“Un libro en manos de un vecino es como un arma cargada.”
Fahrenheit 451, Ray Bradbury

Hay regímenes que necesitan de la ignorancia para completar sus propósitos. Las ficciones –los libros, caramba– se han encargado de denotarlo. En una de las obras maestras de Bradbury, el “bombero” Montag se dedica a quemar libros, hasta que la curiosidad primero y el ansia de conocimiento después se le plantan en la cabeza y lo hacen darse vuelta. En El cuento de la criada las mujeres tienen vedado leer y escribir: la palabra es enemiga del totalitarismo. Bueno, a veces no, a veces es utilizada para acompañar esos procesos. Pero más a menudo el libro es, en el peor de los casos, un enemigo. En el mejor, un artículo accesorio y descartable.

Los argentinos lo saben bien: cuando estallan las crisis (y aquí las crisis siempre terminan estallando) hay cosas que se convierten en artículos suntuarios. Y entre las primeras cosas que pasan al estante de lo inalcanzable se encuentra la cultura: mal puede pensarse en libros, discos, espectáculos, películas, cuando apenas si se puede meter algo en la heladera o pagar los astronómicos costos de gas, luz, medicina prepaga, escolaridad, alquiler y el larguísimo etcétera del laburante. El informe de la CAL es atroz reflejo del estado de las cosas.

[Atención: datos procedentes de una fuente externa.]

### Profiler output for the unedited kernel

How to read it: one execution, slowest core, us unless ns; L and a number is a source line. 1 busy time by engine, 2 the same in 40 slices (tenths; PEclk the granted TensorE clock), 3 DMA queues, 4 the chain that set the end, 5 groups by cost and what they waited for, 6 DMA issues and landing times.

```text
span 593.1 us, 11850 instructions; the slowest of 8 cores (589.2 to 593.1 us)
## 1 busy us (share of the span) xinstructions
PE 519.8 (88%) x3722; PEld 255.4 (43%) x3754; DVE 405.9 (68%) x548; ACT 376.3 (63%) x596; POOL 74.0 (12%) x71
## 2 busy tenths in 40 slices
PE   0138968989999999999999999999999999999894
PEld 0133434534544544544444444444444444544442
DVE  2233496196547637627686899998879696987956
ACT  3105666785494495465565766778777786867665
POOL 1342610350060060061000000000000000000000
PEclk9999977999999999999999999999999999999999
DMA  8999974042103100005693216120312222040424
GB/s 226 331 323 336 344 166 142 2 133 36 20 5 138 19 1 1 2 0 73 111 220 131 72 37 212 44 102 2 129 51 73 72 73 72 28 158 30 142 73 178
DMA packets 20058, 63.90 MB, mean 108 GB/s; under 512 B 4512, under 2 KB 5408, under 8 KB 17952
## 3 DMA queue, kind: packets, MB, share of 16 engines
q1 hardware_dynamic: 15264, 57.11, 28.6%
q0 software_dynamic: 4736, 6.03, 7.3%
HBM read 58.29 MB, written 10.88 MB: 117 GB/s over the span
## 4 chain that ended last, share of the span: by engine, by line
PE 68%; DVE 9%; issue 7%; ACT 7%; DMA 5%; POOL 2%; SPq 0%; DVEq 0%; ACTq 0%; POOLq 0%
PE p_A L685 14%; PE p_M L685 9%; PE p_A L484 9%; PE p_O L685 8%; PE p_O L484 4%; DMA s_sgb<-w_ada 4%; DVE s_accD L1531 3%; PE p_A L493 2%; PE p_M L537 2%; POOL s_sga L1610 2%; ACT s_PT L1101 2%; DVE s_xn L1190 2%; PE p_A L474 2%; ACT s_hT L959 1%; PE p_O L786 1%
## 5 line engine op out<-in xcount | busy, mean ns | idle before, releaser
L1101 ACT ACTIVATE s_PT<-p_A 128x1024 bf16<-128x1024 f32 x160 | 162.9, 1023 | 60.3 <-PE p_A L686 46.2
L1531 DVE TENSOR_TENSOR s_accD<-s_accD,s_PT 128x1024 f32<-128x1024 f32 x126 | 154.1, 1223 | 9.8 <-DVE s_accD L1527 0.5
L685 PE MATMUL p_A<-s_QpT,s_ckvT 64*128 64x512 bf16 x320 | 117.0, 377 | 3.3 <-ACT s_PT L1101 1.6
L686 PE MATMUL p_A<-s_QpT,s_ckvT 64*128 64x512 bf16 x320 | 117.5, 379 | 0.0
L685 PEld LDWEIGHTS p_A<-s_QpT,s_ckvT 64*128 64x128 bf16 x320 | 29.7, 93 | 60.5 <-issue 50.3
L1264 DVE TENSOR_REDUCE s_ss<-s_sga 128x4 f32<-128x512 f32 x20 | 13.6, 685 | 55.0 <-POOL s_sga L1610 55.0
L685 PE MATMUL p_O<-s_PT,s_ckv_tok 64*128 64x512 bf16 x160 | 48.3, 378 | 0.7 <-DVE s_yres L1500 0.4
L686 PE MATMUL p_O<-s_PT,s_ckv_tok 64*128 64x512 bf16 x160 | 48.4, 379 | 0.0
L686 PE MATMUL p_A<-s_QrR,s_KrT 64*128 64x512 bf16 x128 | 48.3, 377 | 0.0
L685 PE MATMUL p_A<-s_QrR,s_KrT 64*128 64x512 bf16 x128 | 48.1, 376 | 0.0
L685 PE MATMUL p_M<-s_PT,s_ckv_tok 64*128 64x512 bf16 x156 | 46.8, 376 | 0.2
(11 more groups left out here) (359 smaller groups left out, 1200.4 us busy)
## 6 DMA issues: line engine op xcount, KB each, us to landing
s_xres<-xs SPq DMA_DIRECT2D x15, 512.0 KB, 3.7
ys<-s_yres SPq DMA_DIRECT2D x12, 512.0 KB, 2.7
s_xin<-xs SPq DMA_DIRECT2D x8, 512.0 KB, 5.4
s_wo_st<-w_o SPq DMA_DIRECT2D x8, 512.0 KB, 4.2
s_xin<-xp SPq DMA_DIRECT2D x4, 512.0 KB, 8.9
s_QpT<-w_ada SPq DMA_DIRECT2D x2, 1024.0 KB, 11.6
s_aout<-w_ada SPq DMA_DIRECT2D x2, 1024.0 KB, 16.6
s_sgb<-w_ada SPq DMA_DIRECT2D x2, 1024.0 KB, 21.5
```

Como tantas otras cosas que no sean la especulación financiera o los negocios de las grandes corporaciones amigas, a la actual administración estatal el acceso a la cultura le resulta un asunto secundario. Con la lógica capitalista, si algo no se acomoda en el mercado pues mala suerte, no tuvo la fuerza o la viveza para sobrevivir. Pero ahí está el boom de las cervecerías artesanales, vamos, que aquí no es emprendedor el que no quiere.

Nada reemplaza a un libro, su nobleza, su perfume, su capacidad de construir mundos con tan poca cosa como tinta y papel. Hoy el argentino promedio, históricamente amante de la lectura, se ve ante una página en blanco, la única opción de esperar tiempos mejores para recuperar el rito. Mientras tanto la industria languidece, se destruyen puestos de trabajo, desaparecen librerías, la cultura sigue recibiendo trompazos. Para algunos es lisa y llanamente una catástrofe. Otros se encogen de hombros porque bueno, así son las cosas, hay asuntos más “importantes” que atender

Y porque para algunos un libro en manos de un vecino es como un arma cargada.